The flow rate flowing through the filter 26 is determined as follows. That is, the flow rate flowing through the filter 26 is equal to the flow rate flowing through the resistance tube 23. As mentioned earlier the primary pressure pressure sensor 22, the resistance tube 23, in combination with a differential pressure sensor 24 functions as a flow sensor for measuring the flow rate through the resistance tube 23, the flow rate Q = K * P ₁ * ΔP can be obtained.

[0015] or more filter resistor Rf from _{it, Rf = (P A -P B} ) / Q = - be calculated as _{(P 1 △ P-P 2} ) / K * P 1 * △ P (1) it can. By determining that the filter replacement time has arrived when this value becomes larger than a predetermined reference value, it is possible to appropriately determine the correct replacement time.

FIG. 3 is a flowchart showing the flow of calculating the filter resistance in the present invention. First, the stopper of the cylinder 21 is opened to flow the carrier gas (st1), and the carrier gas control valve 25 is fully opened (st2).

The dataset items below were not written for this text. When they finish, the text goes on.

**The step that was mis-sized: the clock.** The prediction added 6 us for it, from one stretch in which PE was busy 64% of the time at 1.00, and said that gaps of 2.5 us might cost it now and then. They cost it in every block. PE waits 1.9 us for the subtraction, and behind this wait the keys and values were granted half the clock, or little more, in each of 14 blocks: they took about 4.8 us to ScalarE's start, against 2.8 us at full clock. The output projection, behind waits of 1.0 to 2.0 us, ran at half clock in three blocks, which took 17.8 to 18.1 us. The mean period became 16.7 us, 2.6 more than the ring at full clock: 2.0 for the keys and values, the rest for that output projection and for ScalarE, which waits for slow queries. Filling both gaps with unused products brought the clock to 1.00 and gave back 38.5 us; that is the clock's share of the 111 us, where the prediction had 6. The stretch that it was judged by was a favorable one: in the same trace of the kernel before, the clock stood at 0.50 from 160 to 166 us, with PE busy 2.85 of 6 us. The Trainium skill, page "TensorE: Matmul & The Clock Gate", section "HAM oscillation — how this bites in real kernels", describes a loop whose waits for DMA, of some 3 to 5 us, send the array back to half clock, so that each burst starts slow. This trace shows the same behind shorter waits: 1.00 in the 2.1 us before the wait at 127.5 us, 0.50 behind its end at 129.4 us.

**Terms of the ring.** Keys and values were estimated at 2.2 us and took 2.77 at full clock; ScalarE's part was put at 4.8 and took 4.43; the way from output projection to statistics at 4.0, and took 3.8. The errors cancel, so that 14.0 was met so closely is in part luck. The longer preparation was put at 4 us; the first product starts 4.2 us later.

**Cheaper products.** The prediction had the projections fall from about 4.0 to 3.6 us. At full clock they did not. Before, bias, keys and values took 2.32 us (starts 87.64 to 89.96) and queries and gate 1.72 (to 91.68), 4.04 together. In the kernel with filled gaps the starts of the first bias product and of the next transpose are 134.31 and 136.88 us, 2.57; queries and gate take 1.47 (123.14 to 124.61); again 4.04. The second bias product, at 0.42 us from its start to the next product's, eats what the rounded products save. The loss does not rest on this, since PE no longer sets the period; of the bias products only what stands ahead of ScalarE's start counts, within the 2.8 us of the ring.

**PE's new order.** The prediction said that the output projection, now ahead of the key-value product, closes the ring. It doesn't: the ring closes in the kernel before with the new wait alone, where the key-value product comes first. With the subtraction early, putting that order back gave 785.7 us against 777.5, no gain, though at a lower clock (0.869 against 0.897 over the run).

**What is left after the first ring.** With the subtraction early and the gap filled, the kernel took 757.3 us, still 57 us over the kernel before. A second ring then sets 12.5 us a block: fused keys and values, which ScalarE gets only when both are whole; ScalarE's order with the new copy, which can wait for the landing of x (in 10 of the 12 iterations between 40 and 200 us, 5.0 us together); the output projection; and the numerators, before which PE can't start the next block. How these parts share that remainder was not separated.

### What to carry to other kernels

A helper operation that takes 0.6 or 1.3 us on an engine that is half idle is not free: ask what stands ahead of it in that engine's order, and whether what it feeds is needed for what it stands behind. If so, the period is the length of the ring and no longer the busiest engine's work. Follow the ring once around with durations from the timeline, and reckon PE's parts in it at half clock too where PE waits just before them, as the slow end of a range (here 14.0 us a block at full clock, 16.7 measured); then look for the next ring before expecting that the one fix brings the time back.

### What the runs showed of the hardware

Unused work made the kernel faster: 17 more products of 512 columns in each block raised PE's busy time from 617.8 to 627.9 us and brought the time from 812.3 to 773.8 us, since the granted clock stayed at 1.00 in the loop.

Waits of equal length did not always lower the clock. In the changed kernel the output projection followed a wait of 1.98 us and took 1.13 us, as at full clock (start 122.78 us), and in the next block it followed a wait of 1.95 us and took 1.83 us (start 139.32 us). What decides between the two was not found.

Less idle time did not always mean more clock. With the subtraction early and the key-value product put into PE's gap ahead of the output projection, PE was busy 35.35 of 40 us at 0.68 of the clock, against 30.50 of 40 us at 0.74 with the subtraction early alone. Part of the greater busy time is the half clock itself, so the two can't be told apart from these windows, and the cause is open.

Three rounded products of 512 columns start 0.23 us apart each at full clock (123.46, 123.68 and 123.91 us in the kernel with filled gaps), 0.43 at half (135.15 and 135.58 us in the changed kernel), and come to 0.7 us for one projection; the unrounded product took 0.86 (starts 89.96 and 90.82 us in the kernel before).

Further, an appropriate pressure is generated in the sample introduction unit 10 by squeezing the split gas control valve 15 (st3). In this state, the respective pressures of the primary pressure sensor 22, the differential pressure sensor 24, and the column inlet pressure sensor 16 are read (st4), and the filter resistance Rf is calculated based on these values by the equation (1) (st).
5). The calculated result is displayed on a CRT screen (not shown) connected to the control unit to inform the analyst whether the filter needs to be replaced (st6). The control unit may store in advance a reference value of the filter resistance as a reference for the replacement time, and display an alarm when the reference value is reached.

[0017]

As described above, in the gas chromatograph apparatus of the present invention, the primary pressure sensor, the differential pressure sensor,
Since the filter resistance can be calculated from the pressure value of the column inlet sensor, it is possible to determine appropriate filter replacement time by referring to this value. In particular, with regard to the hardware configuration, the filter resistance can be calculated without any addition to the conventional device, so that the function can be added without increasing the cost of the device.

[Brief description of the drawings]

FIG. 1 is a diagram showing a hardware configuration of a gas chromatograph device.

FIG. 2 is a block diagram showing a configuration for calculating a filter resistance according to an embodiment of the present invention.

FIG. 3 is a flowchart for calculating a filter resistance according to an embodiment of the present invention.

[Explanation of symbols]

Claims (1)

[Claims] 1. A sample introduction section for vaporizing a sample, an analysis column flow path to which an analysis column is connected, a split flow path having a split gas control valve, and a carrier gas supply into which a carrier gas is fed. The flow path is connected to the flow path, and a column inlet pressure sensor for monitoring the column inlet pressure of the sample introduction section is provided. The carrier gas supply flow path includes a carrier gas source, a primary pressure sensor, and a differential pressure between both ends. In a gas chromatograph equipped with a resistance tube provided with a differential pressure sensor to be measured, a carrier gas control valve, and a filter, the flow path resistance of the filter is determined based on signals from a primary pressure sensor, a differential pressure sensor, and a column inlet pressure sensor. A gas chromatograph apparatus comprising a control unit having a filter resistance calculating function of calculating a filter resistance.